Many investors wish to build their wealth through investing in a diversified portfolio of low-cost exchange-traded funds (ETFs).
One of the key criteria is to use a platform that allows them to optimize their overall costs and keep that cost low.
Roughly how Passive Investors Structure their Passive Portfolio
After reading some books on index investing, or factor investing, they would decide on an appropriate asset allocation between stocks and bonds.
Then, they will decide the appropriate allocation in their stock pie and bond pie.

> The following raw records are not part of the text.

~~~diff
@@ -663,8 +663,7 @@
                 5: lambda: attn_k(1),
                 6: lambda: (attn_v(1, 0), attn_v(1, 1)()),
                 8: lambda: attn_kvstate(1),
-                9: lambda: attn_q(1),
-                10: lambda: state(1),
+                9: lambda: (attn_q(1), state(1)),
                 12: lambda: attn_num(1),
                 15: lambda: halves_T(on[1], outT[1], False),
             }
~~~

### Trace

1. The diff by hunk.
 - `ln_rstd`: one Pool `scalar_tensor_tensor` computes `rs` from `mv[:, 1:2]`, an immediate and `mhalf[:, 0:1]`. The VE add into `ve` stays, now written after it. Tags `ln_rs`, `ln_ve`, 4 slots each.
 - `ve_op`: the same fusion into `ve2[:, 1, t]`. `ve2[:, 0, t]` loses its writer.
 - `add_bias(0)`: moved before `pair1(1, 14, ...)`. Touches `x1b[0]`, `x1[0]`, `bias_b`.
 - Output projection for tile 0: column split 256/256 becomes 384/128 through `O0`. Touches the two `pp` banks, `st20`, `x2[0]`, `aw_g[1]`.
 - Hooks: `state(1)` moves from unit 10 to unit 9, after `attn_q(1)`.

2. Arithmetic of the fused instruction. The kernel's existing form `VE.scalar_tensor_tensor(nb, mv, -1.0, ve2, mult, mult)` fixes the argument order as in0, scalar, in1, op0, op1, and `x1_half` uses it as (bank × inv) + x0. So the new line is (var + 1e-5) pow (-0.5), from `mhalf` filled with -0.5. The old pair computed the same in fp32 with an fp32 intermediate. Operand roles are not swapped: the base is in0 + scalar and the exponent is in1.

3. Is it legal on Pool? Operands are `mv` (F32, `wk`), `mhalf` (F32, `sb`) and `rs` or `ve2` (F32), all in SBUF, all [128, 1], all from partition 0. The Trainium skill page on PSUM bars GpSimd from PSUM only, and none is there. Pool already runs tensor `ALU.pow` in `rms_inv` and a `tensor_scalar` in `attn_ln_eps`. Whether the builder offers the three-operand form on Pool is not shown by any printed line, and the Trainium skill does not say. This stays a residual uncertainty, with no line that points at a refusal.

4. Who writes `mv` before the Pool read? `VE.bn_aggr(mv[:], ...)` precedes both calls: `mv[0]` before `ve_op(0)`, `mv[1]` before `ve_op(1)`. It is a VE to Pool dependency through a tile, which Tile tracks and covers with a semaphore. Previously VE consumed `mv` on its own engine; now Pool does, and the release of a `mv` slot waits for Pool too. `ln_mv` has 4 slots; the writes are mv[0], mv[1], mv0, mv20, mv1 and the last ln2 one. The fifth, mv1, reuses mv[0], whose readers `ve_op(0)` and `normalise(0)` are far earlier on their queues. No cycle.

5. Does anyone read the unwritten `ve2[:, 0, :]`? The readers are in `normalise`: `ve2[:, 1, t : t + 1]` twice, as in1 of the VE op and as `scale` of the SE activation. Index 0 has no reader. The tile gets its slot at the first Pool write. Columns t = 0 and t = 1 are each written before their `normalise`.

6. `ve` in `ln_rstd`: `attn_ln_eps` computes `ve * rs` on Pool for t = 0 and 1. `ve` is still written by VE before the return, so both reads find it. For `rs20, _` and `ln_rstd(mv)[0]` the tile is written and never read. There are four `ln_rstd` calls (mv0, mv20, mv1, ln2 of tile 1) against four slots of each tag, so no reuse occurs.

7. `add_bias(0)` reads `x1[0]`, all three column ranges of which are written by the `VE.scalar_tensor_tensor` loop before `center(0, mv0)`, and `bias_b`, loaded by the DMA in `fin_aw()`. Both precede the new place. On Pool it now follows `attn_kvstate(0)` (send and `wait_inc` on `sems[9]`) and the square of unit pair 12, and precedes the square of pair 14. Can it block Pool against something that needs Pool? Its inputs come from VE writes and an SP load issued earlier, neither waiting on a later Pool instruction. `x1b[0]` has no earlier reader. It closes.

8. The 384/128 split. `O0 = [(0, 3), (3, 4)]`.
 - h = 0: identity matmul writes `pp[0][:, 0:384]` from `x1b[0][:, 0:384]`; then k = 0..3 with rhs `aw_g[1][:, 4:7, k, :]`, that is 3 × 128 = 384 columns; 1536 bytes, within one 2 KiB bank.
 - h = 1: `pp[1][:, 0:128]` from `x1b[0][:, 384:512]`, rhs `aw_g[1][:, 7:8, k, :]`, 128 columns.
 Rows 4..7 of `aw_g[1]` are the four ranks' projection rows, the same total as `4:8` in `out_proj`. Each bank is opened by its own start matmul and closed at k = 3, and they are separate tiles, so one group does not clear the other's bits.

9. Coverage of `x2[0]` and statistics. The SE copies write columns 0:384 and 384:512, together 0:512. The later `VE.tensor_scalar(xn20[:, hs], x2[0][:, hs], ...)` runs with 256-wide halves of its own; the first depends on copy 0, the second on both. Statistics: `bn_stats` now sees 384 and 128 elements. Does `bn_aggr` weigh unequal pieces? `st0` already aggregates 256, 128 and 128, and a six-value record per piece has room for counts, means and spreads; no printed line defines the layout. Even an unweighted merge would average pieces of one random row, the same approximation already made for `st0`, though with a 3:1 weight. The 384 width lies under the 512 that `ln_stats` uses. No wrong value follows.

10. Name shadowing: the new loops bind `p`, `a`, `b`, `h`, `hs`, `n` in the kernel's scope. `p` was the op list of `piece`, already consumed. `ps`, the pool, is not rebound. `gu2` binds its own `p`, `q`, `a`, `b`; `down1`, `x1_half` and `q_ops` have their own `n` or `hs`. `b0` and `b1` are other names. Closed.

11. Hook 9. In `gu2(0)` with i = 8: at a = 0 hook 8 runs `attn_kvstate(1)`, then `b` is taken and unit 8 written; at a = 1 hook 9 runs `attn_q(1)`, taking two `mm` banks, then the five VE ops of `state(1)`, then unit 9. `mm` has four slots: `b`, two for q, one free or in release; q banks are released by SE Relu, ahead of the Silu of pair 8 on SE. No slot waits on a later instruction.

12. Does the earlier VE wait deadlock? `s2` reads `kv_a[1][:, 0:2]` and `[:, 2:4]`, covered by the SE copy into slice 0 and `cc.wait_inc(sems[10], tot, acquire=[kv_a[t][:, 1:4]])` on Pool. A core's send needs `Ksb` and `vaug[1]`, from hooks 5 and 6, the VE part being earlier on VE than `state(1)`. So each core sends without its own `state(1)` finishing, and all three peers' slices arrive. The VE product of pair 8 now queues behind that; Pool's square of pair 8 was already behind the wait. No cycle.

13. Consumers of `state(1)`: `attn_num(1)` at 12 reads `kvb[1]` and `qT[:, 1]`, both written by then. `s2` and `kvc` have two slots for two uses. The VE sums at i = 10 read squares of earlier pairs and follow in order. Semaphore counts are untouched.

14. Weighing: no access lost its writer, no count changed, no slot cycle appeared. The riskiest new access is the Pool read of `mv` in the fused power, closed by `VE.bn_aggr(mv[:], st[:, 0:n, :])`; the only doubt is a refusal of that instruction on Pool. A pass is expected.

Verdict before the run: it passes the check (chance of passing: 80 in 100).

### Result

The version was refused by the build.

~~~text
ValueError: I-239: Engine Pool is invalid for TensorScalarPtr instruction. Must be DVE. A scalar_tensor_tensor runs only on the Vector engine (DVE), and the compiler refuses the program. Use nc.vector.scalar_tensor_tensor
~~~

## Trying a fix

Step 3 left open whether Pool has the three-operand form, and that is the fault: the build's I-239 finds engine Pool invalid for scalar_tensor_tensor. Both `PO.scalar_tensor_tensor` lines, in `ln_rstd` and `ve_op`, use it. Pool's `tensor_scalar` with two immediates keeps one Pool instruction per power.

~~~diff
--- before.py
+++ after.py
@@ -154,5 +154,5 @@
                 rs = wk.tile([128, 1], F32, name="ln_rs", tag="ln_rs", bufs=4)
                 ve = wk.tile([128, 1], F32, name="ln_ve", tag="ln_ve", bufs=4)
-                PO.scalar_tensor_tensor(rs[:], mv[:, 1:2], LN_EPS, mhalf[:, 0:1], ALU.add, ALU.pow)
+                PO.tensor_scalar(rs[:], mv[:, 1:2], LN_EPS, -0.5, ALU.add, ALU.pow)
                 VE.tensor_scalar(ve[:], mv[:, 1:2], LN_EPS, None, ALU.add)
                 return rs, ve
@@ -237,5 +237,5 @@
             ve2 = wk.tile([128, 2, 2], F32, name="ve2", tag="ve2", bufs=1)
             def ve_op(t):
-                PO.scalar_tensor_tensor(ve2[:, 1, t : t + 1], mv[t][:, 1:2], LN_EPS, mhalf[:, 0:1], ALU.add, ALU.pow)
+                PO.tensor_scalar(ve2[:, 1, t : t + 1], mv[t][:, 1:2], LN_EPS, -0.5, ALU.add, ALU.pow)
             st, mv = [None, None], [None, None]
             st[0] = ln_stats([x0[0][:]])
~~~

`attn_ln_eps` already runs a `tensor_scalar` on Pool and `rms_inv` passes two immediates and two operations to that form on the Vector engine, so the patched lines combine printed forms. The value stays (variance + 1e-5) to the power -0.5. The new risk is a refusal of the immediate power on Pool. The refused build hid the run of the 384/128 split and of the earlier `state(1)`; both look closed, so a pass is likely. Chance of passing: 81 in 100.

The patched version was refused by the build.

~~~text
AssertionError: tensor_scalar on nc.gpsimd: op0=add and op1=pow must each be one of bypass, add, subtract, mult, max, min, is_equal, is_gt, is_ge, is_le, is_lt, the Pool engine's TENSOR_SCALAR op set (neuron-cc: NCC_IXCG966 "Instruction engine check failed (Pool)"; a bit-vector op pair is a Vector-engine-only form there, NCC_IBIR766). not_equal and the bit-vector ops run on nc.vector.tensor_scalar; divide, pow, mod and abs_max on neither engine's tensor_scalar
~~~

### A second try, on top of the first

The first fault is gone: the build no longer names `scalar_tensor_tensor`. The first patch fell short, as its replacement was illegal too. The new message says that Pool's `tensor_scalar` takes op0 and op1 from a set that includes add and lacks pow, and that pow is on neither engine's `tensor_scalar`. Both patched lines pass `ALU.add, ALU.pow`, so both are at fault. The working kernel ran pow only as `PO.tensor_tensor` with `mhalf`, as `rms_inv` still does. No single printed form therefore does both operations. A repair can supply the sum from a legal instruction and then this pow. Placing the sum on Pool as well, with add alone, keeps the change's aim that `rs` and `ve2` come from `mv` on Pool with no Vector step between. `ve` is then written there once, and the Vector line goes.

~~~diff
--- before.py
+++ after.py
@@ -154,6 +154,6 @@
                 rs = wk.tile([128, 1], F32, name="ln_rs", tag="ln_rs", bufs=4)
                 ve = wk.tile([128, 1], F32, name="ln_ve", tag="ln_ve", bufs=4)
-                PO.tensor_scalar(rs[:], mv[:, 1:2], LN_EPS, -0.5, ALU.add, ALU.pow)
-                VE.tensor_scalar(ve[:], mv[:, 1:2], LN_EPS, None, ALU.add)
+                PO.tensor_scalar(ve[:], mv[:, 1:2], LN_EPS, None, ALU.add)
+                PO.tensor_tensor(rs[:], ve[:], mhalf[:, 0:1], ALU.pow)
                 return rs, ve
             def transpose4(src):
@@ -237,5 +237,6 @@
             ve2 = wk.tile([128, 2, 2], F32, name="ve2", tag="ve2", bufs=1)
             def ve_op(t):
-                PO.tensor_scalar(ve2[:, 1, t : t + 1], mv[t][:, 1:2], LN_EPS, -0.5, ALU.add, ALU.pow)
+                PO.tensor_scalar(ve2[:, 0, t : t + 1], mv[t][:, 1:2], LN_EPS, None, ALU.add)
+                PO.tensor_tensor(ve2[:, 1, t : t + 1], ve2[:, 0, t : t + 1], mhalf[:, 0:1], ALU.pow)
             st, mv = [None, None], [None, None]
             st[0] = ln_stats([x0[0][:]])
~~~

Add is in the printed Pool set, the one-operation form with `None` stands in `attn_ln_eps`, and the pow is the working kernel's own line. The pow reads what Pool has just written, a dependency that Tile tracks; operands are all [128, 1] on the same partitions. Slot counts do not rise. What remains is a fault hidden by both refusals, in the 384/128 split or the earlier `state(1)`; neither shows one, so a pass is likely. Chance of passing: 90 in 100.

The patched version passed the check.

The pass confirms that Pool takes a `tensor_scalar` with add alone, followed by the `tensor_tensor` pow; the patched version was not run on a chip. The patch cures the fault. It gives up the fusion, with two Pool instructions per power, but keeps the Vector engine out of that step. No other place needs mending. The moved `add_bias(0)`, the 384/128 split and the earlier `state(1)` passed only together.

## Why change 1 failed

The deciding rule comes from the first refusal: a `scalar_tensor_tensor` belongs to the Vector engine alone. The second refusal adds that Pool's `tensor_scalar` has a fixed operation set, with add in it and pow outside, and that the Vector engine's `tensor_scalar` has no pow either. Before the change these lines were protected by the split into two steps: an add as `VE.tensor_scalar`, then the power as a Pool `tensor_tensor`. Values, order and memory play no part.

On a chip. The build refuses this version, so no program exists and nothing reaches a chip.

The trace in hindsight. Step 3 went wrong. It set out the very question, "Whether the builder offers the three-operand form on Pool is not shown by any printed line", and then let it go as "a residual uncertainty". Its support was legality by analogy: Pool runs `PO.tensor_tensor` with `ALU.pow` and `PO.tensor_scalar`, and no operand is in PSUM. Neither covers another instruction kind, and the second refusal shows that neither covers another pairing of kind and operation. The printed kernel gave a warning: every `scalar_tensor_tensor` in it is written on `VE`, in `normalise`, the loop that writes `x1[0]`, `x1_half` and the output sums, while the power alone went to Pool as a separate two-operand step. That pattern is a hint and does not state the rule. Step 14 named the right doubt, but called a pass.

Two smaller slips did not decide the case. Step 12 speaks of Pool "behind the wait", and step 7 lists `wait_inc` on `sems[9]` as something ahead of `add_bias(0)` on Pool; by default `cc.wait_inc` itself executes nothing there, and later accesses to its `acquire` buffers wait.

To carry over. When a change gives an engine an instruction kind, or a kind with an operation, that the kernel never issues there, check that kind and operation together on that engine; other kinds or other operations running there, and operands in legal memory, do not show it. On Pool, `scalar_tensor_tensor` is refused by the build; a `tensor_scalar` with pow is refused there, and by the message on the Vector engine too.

Since most of these investors are rather young, their portfolios are allocated 100% to equities.
Most of their portfolios are geographically diversified to capture the returns.
To be tax-efficient so as to minimize dividend withholding taxes and not subject to future estate tax risks, they prefer to invest in ETFs domiciled in Ireland, which is traded on the London Stock Exchange (LSE).
Ireland have a dual-taxation treaty with the United States, do not have withholding tax and estate taxes for retail funds created in the country.
A simple portfolio will contain less than 10 funds. Here is a possible example:
|iShares Core MSCI World UCITS ETF||IWDA||85%|
|iShares Core MSCI EM IMI UCITS ETF||EIMI||10%|
|SPDR® MSCI USA Small Cap Value Weighted UCITS ETF||USSC||5%|
This is not the most optimized portfolio, nor is this a recommendation.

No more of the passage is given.